The Wonder Garden

She does not notice her own food arrive. When she glances back at her daughter, who is methodically dipping French fries into apple juice, it is like viewing her through a glass wall. Her eyes return helplessly to the doctor and remain there, watching his movements. Finally, he looks up and sees her. There is a hollow instant before the glimmer of recognition, but that is all. There is no surprise on his face. Instead, his exquisite mouth forms a sly smile, as if they are sharing a joke. She goes cold.

 

His eyes slide away, and he laughs at something one of the boys is saying. Camille’s ears fill with loud static, so that she can no longer hear the noise of the restaurant. The mother of the family glances toward her and gazes blankly for a moment. She is tragic in her sequined sari and painted eye makeup, her face round and overfed like a pink, all-American sow.

 

Camille forces herself to remain at the table until Avis has finished her ice cream. She leaves her own salad untouched, with its tight cranberries, baby oranges, and frilly wreath of greens, like a careful little Eden.

 

The static remains in her ears through the drive home and crackles as she climbs the chipped concrete steps of her house. Avis vanishes inside. Camille follows, closes the door, and sits. There on the battle-torn sofa that has served her through two decades, she sits very still and tries to unpuzzle the riddle.

 

“To what end?” is the phrase that comes to her. To what end? She is not upset, she tells herself, not really. Just mystified. The picture of Paris—the bed and windows, the little gilt breakfast tray with bread and cheese and honey, the silver dress—glides smoothly away. She looks down at her legs on the couch. She is still here, as she was before. She is still safe, intact, shod in calfskin Steve Madden boots. To what end?

 

She finds a rumpled blanket at the end of the couch and pulls it over herself. The chill she’d felt in the restaurant is still with her. Even now, in her own house, she feels exposed, unsheltered, as if the walls were translucent and she were on display like a lab rat.

 

Avis comes running out of her bedroom and rushes to the front door holding a pumpkin pail. Her little pink gown is blotched with ketchup, and her hair has already snagged in her tiara. She clutches the doorknob with such naked hope that Camille feels a roll of nausea. The idea of taking her daughter outside, of holding her hand along the night-shaded, sinister streets of this town, of any town, is too much.
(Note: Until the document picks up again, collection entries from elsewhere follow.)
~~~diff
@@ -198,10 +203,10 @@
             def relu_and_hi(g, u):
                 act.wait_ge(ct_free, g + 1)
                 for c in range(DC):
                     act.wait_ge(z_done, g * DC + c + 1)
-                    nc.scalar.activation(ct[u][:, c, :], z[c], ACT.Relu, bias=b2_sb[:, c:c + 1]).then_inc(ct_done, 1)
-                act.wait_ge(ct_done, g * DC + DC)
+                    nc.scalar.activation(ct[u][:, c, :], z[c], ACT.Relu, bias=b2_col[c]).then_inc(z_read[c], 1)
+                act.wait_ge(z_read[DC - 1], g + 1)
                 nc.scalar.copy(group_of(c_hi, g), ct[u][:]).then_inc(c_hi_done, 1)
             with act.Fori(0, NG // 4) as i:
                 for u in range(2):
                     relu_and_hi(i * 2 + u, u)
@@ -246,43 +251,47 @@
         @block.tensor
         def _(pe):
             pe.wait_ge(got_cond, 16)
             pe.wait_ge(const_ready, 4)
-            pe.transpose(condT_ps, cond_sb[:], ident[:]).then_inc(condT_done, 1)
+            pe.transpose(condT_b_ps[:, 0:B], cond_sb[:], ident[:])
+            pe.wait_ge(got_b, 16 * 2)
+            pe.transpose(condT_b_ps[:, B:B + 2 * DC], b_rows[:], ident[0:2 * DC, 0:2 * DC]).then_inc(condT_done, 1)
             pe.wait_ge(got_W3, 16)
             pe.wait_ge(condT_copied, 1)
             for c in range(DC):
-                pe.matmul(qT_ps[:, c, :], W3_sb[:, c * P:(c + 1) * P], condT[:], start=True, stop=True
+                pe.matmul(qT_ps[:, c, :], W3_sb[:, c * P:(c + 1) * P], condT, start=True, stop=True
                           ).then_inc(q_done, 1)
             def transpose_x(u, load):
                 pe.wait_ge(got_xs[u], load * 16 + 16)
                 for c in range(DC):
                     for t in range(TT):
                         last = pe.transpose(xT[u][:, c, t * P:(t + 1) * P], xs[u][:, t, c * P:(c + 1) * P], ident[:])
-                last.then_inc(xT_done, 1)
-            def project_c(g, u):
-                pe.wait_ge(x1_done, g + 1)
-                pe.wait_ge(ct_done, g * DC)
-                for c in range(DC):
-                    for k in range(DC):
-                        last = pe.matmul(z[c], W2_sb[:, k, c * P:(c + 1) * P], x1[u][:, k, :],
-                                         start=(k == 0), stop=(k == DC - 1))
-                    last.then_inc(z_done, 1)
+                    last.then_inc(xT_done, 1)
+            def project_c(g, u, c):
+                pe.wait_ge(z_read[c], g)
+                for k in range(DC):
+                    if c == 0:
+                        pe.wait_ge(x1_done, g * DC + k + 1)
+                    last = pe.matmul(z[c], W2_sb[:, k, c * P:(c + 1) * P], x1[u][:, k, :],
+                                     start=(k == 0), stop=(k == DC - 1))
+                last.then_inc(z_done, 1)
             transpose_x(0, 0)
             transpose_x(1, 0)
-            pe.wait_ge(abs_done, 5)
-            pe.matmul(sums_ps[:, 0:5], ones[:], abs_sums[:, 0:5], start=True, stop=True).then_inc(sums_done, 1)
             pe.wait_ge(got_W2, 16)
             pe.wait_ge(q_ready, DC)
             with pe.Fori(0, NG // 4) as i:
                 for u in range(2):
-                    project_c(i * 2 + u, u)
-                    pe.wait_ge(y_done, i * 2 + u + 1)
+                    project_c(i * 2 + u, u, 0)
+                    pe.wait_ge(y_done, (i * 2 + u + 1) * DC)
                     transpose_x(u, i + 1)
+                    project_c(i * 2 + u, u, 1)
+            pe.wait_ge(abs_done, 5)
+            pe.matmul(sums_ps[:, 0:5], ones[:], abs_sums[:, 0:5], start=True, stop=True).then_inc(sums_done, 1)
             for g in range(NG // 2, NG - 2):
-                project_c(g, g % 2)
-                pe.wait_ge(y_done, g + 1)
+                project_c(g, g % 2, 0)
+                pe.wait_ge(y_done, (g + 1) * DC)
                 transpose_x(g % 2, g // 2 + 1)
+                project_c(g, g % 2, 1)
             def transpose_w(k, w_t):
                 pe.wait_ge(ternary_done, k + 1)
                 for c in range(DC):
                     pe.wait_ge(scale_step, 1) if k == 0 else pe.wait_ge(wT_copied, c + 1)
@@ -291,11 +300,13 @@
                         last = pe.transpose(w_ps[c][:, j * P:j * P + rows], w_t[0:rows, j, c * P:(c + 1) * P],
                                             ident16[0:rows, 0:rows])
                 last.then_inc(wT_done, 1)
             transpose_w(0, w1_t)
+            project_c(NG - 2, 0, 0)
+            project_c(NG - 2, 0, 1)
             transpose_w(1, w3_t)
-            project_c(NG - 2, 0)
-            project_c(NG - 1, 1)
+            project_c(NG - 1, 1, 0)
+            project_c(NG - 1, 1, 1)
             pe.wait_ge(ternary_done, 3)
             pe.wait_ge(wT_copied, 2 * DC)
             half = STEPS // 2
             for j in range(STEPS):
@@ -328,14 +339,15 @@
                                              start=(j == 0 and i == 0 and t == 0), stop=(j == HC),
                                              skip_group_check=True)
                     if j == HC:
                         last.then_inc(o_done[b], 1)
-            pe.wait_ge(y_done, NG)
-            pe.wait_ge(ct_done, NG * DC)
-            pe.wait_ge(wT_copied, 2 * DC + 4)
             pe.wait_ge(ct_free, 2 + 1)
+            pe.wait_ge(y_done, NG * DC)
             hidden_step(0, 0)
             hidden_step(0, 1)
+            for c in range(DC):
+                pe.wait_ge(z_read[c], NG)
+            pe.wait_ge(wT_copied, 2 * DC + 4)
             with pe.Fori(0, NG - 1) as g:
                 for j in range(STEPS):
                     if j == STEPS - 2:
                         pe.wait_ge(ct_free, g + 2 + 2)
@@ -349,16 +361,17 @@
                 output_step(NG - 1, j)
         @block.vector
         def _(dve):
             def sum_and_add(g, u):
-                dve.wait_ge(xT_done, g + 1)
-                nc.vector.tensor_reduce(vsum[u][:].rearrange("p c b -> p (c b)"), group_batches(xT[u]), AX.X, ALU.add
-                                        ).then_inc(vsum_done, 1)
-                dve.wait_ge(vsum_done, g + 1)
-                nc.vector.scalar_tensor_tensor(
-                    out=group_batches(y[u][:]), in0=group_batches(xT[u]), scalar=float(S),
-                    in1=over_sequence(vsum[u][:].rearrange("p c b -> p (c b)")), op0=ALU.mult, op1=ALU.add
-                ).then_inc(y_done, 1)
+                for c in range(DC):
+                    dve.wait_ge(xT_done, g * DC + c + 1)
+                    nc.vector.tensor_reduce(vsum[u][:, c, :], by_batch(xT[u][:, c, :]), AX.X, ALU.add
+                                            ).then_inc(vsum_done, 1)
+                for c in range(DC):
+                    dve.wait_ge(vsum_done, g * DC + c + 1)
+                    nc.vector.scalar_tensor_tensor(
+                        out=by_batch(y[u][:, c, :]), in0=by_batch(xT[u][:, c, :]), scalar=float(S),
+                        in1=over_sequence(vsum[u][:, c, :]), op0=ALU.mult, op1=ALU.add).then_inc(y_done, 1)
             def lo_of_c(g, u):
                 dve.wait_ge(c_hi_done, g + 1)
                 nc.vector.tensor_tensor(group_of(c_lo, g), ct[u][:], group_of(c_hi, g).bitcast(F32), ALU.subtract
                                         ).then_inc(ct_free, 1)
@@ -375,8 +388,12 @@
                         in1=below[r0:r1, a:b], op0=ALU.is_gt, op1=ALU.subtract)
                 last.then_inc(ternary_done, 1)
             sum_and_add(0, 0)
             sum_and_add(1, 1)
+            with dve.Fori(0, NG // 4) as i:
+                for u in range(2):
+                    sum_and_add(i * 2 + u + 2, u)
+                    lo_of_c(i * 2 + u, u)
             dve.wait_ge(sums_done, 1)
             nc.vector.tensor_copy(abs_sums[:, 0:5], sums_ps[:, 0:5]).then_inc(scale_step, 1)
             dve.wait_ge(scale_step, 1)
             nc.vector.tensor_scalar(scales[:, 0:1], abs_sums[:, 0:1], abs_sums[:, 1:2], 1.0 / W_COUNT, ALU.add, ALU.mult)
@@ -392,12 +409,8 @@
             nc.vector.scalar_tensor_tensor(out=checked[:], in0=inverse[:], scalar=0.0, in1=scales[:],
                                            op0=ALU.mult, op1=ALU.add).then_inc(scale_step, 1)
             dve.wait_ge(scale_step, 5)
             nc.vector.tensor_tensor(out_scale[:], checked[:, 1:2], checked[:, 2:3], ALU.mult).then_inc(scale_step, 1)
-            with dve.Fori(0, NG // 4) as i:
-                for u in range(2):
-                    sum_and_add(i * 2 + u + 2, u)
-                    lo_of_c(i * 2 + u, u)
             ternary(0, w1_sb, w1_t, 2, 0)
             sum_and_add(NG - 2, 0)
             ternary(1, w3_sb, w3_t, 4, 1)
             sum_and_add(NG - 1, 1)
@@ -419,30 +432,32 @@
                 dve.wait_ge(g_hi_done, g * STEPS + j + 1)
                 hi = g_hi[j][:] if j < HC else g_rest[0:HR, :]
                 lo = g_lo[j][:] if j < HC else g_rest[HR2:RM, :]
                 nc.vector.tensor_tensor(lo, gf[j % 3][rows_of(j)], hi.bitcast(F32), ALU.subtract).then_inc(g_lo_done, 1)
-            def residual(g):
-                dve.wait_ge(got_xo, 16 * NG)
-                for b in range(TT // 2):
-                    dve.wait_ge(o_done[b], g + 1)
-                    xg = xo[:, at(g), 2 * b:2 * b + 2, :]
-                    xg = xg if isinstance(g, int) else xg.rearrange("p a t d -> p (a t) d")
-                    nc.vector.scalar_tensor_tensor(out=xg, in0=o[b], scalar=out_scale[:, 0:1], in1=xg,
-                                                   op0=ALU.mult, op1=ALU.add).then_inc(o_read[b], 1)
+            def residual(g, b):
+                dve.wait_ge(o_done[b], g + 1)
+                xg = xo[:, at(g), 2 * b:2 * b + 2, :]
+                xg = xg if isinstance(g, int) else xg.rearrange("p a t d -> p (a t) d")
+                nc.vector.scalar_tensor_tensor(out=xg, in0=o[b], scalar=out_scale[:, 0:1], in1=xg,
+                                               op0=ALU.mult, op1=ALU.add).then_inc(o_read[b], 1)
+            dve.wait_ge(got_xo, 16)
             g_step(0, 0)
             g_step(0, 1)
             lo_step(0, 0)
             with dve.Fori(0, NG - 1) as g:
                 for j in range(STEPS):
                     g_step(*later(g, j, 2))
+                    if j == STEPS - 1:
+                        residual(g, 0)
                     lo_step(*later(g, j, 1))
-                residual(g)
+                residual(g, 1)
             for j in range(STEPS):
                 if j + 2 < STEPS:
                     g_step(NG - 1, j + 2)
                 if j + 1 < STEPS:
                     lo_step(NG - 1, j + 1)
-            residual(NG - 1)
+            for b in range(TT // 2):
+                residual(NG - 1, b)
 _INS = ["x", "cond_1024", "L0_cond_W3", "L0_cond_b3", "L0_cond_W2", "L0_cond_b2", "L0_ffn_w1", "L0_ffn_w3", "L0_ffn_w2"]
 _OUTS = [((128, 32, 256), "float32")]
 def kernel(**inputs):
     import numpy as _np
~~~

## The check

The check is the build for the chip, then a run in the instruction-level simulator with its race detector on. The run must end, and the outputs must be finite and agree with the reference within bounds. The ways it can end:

It would be better for both of them to stay inside, it seems, to find a spot in the center of the house, far from the windows, and huddle together for a little while.

 

“Are you sure you want to go back out?” Camille asks lightly. “Maybe we could have some candy here and watch TV instead.”

 

“Mommy!” Avis shrieks.

 

“Come on, let’s cuddle up on the couch together.”

 

Her daughter’s dress puddles as she collapses to the floor.

 

“All right, all right,” Camille says, “let’s go.”

 

She wears a scarf and hat, although the night is not cold enough to steam her breath. The house next door is darkened. The couple who lives there is older, she believes, probably pretending not to be home. Camille is envious tonight of their immunity. She and Avis keep walking through the unlit span to the next house. There are far-off sounds of children’s voices, beams of flashlights sweeping through the trees. Camille walks quickly, battling an icy dread. She nearly jogs from house to house, trailing her child princess behind. It is rude, she knows, how curtly she responds to the fawning of the neighbors who answer their doors. She just wants this night to be over, this night of all nights, this never-ending night. Her heart keeps a crazed beat. When she wakes in the morning, she tells herself, the sky will be white, scraped clean. It will be the first day of November. The winter will loom close.

 

As they walk, Avis helps herself to candy from her pail, and by the time they return home, her face is bloodied with chocolate. She stands patiently as Camille unfastens the costume and lets the pink cloud deflate at her feet. Her little girl’s body is thin and swaybacked, painfully fragile. Camille draws a wet washcloth over the smeared face and puts her to bed. Avis lies with wide-open eyes as Camille pulls the covers to her chin and kisses her good night, then shuts off the porch light and drops the deadbolt on the door.

 

 

 

 

 

THE VIRGINALS

 

 

THERE ARE no boxwood wreaths on the Ezekiel Slater house, no pine garlands around the batten heart pine door. There is no amber candlelight behind the twelve-by-twelve, divided-light windows.

 

“They’re not living there,” Cheryl Foster tells her husband. “They’re not even trying to pretend.”